Shareholders Can (And Do!) Beat Bad Policy


The Trump administration continues to do its best to weaken government regulations that protect citizens from environmental harms and provide a social safety net. In terms of federal policy, corporations now have more freedom than they’ve had in years to pursue their bottom line, regardless of impact on people and the planet. When positive change doesn’t come from the federal government, or from corporations, who can we rely on? More than ever, it is clear that investors who use their voices as a powerful force for positive change can make a difference at companies that want to thrive and survive in the future.

Investors are acting swiftly in the face of new social challenges. New shareholder coalitions are responding to gaps in government action, including Investors for Opioid Accountability, Farm Animal Investor Risk and Return, Investors for Indigenous Peoples Working Group and the Investor Alliance for Human Rights. Shareholders are engaging companies on issues from everyday headlines—guns, cybersecurity, modern slavery, sexual harassment and climate change—all of which pose material risks for investors.

Last year’s record high votes for shareholder resolutions are the result of major fund families—including BlackRock, Vanguard and State Street—finally losing patience with some companies’ responses to climate risk. This is a good first step and affirms the long-held views of socially responsible investors about the risks energy companies pose to asset owners, the economy and the planet.

Clearly, the investment world believes ESG risks and opportunities are material to corporate fortunes.

Investors must continue to be dauntless. Despite a majority vote at ExxonMobil, the company’s response has been an inadequate report that continues to rationalize business-as-usual and seems likely to ensure both the company’s financial collapse and a world warmed by as much as 5°C. One option some investors are considering is to take dissent further and vote against some or all board members at companies that do not respond to material shareholder concerns, especially after a majority vote.

Environmental, social and governance (ESG) investing continues its rise, and now accounts for one out of every $5 invested. Mainstream investment data providers including Bloomberg, Morningstar, MSCI and Thomson Reuters offer ESG data for analysts to use when assessing companies. Credit ratings agencies like Moody’s are including ESG metrics in their rankings. Clearly, the investment world believes ESG risks and opportunities are material to corporate fortunes.

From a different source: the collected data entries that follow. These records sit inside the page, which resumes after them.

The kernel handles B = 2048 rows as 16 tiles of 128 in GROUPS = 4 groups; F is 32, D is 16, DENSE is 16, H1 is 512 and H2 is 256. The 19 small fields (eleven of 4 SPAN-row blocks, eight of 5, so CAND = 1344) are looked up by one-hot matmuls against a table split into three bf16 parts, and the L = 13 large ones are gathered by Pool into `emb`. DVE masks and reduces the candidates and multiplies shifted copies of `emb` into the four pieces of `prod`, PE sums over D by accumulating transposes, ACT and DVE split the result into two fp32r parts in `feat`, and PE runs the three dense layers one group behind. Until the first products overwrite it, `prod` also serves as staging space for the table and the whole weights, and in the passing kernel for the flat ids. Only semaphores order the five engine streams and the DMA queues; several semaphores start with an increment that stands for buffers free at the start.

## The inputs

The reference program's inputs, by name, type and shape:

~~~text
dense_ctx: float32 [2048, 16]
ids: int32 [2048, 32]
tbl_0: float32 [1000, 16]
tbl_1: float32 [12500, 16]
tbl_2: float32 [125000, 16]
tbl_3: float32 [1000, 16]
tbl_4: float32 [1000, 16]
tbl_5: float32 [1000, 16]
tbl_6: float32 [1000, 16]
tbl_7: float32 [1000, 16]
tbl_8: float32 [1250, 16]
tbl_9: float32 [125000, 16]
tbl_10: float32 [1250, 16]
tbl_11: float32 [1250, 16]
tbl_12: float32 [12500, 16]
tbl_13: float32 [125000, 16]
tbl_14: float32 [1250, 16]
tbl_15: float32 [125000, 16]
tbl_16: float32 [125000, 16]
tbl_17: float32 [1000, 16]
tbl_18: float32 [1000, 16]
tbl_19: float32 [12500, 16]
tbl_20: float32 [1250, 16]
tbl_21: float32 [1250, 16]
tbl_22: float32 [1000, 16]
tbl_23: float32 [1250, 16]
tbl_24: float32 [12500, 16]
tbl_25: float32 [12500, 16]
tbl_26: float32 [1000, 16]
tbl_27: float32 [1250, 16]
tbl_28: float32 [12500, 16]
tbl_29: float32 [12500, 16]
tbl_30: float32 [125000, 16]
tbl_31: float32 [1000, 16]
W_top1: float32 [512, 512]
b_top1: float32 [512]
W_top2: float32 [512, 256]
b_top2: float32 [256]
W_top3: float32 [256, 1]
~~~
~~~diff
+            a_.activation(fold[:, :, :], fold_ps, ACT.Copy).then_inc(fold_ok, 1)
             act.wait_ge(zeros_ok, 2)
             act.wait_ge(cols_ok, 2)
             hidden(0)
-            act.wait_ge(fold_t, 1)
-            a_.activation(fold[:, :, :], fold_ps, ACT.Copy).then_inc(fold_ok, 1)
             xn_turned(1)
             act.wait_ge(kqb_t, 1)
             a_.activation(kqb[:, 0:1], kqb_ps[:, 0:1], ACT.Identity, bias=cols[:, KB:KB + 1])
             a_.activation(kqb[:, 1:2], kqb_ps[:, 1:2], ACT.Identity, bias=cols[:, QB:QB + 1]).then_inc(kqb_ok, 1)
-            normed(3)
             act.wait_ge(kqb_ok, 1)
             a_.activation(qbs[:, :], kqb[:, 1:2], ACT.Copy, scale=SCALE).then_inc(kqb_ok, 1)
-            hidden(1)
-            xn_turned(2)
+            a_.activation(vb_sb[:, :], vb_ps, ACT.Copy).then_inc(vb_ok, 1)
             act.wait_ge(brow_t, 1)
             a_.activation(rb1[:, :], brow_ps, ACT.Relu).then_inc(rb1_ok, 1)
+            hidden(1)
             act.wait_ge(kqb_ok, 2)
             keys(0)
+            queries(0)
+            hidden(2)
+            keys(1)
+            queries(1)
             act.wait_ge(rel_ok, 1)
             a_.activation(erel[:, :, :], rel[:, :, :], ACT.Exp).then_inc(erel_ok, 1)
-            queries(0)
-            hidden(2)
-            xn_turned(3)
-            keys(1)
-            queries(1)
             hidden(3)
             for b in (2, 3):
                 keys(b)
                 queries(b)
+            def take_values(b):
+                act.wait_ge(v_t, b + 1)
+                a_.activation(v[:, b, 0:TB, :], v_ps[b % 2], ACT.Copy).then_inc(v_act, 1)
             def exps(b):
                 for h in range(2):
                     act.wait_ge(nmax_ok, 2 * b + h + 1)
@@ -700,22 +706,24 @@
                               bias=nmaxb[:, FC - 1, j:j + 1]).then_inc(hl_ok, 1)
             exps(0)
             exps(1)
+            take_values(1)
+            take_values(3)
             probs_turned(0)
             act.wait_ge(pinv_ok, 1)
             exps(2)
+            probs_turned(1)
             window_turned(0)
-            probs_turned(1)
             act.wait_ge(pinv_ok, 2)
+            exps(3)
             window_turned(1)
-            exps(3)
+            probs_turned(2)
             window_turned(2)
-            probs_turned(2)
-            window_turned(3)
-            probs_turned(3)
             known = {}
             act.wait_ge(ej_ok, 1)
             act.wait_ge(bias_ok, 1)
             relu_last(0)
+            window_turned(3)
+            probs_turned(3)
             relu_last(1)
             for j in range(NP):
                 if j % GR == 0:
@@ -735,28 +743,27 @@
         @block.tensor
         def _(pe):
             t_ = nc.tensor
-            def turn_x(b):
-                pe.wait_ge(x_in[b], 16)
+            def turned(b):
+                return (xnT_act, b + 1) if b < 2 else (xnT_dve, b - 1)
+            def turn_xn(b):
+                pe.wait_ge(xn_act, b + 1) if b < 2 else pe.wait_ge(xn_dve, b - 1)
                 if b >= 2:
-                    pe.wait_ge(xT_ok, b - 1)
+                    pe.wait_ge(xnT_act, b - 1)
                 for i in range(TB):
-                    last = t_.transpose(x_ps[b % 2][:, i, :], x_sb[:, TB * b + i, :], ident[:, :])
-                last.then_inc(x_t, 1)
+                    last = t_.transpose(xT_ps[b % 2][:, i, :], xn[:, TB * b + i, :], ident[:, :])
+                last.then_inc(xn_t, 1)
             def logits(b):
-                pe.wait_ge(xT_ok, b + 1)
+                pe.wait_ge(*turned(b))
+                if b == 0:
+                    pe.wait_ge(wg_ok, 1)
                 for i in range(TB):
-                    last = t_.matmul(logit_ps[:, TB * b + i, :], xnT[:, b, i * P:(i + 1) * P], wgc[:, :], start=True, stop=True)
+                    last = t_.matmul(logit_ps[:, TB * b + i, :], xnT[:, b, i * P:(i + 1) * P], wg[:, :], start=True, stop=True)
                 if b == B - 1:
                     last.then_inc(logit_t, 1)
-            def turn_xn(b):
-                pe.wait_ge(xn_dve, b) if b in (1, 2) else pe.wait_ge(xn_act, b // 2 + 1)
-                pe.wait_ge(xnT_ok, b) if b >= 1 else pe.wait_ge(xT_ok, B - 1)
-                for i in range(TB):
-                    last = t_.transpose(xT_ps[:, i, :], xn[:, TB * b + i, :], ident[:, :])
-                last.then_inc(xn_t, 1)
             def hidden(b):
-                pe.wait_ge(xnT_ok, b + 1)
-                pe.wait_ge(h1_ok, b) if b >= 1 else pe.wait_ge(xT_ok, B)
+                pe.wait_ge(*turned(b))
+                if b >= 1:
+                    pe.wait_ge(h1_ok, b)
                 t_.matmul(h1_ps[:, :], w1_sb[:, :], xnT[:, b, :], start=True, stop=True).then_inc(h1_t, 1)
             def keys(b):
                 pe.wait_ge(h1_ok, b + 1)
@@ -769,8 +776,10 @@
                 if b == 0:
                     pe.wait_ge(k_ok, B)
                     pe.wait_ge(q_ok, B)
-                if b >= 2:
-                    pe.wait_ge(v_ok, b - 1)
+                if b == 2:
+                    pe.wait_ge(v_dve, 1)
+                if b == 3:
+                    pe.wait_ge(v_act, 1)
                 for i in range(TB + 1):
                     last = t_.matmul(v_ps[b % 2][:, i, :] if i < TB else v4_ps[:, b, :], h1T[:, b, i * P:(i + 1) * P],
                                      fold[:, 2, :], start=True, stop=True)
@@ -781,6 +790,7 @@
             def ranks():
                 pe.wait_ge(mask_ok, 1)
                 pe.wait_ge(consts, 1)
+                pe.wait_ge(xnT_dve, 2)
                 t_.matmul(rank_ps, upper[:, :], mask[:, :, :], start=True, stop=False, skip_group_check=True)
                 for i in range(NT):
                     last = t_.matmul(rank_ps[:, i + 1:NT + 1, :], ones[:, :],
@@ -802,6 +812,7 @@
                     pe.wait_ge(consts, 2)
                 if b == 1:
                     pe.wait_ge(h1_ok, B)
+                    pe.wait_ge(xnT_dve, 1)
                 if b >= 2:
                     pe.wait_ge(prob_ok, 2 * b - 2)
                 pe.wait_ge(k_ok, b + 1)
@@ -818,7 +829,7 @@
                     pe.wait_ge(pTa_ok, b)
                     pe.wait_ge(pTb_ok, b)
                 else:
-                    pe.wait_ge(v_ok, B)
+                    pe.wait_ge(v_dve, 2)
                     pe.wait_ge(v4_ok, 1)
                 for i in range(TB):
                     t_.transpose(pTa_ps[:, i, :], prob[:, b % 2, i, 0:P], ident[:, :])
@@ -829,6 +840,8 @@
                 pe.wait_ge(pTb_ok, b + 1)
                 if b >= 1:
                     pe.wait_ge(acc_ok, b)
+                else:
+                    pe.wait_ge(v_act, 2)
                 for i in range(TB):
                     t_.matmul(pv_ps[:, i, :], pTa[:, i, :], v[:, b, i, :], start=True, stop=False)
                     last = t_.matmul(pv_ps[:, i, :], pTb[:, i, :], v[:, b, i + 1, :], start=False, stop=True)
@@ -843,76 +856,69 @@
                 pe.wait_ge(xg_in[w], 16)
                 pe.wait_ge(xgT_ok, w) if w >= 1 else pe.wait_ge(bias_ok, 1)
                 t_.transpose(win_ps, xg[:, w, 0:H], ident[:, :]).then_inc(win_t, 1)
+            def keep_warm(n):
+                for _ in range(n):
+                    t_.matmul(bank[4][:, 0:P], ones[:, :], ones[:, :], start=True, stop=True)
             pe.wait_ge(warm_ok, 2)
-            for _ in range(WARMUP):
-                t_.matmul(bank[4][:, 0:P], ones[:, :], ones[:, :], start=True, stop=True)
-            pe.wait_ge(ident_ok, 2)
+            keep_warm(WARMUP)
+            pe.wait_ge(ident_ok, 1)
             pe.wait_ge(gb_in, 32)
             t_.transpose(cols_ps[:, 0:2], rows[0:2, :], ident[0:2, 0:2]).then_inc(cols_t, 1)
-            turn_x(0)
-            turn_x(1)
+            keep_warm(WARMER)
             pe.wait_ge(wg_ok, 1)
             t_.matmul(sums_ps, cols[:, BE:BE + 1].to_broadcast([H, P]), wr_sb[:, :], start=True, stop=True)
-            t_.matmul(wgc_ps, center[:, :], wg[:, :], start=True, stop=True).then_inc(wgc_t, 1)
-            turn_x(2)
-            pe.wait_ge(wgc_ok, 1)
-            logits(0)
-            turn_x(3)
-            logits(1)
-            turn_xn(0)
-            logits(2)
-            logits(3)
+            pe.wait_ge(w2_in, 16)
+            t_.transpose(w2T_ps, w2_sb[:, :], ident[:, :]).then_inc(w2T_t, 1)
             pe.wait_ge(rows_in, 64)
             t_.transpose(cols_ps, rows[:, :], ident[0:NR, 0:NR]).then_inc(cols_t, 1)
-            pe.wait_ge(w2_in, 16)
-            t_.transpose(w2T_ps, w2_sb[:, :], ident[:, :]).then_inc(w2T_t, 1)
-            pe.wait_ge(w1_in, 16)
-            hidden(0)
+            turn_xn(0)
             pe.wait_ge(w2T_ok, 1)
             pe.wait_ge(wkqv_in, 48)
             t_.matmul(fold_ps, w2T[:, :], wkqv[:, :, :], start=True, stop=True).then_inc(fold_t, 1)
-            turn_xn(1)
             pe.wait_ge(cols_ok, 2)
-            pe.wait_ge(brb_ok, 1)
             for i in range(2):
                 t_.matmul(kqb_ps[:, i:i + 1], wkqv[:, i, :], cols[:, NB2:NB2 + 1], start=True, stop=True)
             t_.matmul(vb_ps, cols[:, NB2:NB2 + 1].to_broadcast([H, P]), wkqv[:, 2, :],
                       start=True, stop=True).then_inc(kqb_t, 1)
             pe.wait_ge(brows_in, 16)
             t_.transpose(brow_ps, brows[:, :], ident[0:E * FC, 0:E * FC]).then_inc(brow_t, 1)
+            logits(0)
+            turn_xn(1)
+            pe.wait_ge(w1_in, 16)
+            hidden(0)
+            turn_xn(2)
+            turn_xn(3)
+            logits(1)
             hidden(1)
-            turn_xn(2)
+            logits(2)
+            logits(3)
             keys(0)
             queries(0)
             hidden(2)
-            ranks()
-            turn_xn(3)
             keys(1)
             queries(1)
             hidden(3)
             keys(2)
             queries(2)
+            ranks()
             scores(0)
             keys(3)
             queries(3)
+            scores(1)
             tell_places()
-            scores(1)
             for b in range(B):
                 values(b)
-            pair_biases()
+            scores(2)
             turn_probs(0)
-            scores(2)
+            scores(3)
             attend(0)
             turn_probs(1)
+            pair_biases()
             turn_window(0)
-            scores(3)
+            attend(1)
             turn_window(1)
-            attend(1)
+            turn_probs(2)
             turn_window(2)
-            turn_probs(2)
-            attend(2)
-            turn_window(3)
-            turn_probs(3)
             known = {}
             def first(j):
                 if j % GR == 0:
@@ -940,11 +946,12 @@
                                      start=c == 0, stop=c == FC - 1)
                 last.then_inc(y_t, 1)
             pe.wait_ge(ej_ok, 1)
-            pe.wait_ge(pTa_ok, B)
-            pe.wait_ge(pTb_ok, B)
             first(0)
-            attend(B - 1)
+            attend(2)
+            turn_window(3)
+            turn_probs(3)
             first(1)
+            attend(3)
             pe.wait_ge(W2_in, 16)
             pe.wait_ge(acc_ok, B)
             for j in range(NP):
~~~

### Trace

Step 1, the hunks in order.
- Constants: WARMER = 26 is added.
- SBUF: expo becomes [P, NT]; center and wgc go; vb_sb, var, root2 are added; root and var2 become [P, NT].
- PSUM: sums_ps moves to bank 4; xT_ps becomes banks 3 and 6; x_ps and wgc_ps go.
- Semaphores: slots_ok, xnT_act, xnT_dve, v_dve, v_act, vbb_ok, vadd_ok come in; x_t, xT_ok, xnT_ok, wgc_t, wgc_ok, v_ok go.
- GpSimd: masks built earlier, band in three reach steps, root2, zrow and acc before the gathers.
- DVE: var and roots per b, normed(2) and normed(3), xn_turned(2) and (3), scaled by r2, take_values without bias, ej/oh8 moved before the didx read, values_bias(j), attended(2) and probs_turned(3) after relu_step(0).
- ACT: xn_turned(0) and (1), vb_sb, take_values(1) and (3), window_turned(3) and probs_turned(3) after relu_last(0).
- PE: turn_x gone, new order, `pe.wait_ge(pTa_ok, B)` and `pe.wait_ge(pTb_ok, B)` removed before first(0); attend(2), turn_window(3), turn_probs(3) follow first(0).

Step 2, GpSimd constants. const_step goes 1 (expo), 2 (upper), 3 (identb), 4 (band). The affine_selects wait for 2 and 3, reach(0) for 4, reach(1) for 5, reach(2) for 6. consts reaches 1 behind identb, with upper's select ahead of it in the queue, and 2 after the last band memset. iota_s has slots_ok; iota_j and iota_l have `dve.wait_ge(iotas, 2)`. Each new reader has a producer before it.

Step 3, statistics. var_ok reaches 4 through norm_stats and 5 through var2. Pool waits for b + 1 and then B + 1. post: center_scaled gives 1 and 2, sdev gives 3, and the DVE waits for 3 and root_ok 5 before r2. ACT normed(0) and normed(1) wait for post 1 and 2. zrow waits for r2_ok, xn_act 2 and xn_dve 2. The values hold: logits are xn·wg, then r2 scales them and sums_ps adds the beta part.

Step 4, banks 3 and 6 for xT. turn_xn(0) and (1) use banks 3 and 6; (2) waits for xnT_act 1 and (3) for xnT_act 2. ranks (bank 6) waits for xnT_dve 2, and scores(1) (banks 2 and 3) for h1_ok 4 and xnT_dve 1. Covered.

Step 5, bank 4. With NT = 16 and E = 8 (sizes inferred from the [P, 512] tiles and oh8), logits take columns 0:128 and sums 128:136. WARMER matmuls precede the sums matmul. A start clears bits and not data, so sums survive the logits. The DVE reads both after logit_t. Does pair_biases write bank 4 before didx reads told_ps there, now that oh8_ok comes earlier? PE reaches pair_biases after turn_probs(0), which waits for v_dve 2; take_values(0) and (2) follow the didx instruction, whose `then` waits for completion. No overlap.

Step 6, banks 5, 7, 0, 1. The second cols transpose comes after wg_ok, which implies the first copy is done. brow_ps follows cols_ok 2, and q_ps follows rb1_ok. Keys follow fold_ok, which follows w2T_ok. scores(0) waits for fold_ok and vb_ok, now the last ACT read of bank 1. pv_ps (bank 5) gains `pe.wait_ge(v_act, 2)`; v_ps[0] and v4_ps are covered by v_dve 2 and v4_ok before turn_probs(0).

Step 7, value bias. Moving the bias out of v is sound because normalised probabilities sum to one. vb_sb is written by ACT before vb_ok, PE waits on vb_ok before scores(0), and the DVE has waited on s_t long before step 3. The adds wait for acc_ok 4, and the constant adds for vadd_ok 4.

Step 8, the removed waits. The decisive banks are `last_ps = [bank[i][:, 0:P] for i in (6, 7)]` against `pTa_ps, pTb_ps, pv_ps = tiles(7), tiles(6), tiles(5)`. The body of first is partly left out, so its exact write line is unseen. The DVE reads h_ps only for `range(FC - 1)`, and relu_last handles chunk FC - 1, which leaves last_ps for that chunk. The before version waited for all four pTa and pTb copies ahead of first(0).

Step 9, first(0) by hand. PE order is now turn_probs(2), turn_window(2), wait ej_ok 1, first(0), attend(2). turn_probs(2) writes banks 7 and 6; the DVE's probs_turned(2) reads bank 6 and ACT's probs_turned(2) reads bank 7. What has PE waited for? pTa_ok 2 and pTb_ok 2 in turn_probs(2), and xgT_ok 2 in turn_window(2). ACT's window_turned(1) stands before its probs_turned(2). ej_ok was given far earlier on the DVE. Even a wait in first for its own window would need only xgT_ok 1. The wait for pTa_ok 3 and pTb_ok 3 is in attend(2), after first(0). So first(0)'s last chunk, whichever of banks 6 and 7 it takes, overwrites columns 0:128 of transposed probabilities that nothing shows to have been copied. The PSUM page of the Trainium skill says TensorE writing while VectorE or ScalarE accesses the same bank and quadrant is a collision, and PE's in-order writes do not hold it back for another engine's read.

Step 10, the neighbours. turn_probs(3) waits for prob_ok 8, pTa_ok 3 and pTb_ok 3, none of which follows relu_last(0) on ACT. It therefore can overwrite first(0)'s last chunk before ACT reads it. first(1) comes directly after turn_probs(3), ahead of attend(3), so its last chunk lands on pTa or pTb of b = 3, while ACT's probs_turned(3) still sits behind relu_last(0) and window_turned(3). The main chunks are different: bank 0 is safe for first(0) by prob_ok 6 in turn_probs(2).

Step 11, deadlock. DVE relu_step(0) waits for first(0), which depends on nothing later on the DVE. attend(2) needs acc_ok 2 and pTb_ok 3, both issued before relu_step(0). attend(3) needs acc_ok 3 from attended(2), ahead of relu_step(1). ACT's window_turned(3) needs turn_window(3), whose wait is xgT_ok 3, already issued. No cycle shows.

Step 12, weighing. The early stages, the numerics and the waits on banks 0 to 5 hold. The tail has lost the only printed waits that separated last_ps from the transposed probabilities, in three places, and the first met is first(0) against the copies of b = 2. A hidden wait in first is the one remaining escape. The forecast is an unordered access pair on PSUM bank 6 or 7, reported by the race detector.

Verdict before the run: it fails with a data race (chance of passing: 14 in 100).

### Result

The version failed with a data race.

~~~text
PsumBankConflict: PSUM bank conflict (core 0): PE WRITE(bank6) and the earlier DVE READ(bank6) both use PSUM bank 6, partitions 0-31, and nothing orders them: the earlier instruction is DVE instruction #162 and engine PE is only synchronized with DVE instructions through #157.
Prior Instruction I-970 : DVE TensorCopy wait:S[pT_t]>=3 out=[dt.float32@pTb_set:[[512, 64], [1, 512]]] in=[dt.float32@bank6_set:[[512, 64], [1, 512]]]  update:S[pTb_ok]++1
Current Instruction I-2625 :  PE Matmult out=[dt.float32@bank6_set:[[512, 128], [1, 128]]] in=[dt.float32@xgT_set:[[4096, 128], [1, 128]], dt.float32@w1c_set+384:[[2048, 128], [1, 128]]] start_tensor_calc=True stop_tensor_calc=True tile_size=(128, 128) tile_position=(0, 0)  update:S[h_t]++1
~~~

On the legislative front, however, basic shareholder rights are under attack in Congress. Provisions in the Financial CHOICE Act, which passed the House of Representatives in June, would allow only ultra-large shareholders to file resolutions, all but eliminating innovative new ideas coming from the rank and file. This bill faces an uncertain future in the Senate but threatens shareholder voices. In addition, a new Securities and Exchange Commission Staff Legal Bulletin, released in November, seems to open up new ways to limit shareholders’ ability to file some resolutions that have had substantial investor support for years. The full impact of the bulletin remains to be seen, but it is also of significant concern.

As long as shareholders have a voice, however, they will use it. Proxy Preview 2018, a collaboration between As You Sow, Proxy Impact, and Sustainable Investments Institute (Si2), is a preview of what shareholder engagement for positive change looks like in the coming year. It shows that shareholder proponents remain committed to hard-won gains that ensure transparency between corporations and their shareowners. Whatever the political winds of the moment, the markets are using ESG data to better determine risk and long-term return. The issues that shareholder proponents are raising this year, and the traction they have with investors at large, highlight key business concerns companies must consider. Restricting shareholders ability to alert companies to future risks and bring fresh ideas to the table would be a mistake with long-lasting implications.

Just a glance at Proxy Preview 2018 will tell you what a big year this is for socially-guided shareholders. Momentum is on our side. Investors know that sustainable business is their best shot at financial success, and they’re realizing their power more and more each year. Now is not the time to slow down. We are collectively owners of corporations. Their success is our success, which cannot be measured in short-term profits alone, but also in smart, sustainable decisions that don’t adversely affect the planet or its people. Proxy Preview has been around for 14 years, and year over year, I’ve been able to see the impact investors make. We don’t need Marvel superheroes when we’ve got smart investors unleashing their hidden powers.